When God ‘peaces’  us we are altered to the core of our being. The peace of Christ surpasses all understanding and penetrates us thoroughly. 


This gospel gives me one small problem I have trouble believing that the muted words... Jesus came and stood among them … is accurate. They are far too understated for what must have been his explosive and electrifying entrance into the house with locked doors. 

He was coming back to his closest friends. He was fulfilling what he had promised …and after three days rise again. His resurrection was a communal celebration. He was no ghost, passing through walls. 
He was flesh and blood, with scars to prove that it was him, I imagine that he was beaming and that he hugged and greeted each person there laughing and smiling as he went round the room.  
He had to have been thrilled and happy!  
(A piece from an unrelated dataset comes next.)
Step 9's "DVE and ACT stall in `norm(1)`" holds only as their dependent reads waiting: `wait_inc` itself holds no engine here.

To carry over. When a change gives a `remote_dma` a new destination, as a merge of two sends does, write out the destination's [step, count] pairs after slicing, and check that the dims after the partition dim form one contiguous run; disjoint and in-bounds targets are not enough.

Jesus’ greeting to his disciples is more than his invitation to celebrate.

Peace is also a self-description of what has happened to him. The Father has loved Jesus back into life and wholeness. The scars became signs of both his love and his authenticity.

We have Thomas to thank for the proof of his humanity.

A week later his disciples were again in the house, and Thomas was with them.  Although the doors were shut, Jesus came and stood among them and said, ‘Peace to you.’ Then he said to Thomas, ‘Put your finger here and see my hands. Reach out your hand and put it in my side. Do not doubt but believe.’ 
The mark of the nails and the wound in Jesus’ side prove that Jesus was fully human and that he had triumphed over the wounds.


Jesus’ resurrection also tells us that death is not the end of our lives. That it is a point of transition. Each of us lives in the “sure and certain hope” of resurrection.


But there is more. Peace is not just a theological concept, something for church service sermons. 
It is a rallying cry for us today to restore right relationship between people. A ceasefire in Gaza is not peace. A Russian or Ukrainian victory will not mean peace. Disarming gangs and individuals is not peace
Peace demands reconciliation and love. It demands that we pray and orient our lives toward restorative justice.

Christ’s peace is a call for us to act in our immediate families, in our congregation, community, city and country and the whole world to restore right relationship to rebuild, or build anew, our relationships.
Christ didn’t just send his disciples to bring harmony. He sent each of us To make whole this world in which we live, in which he lives.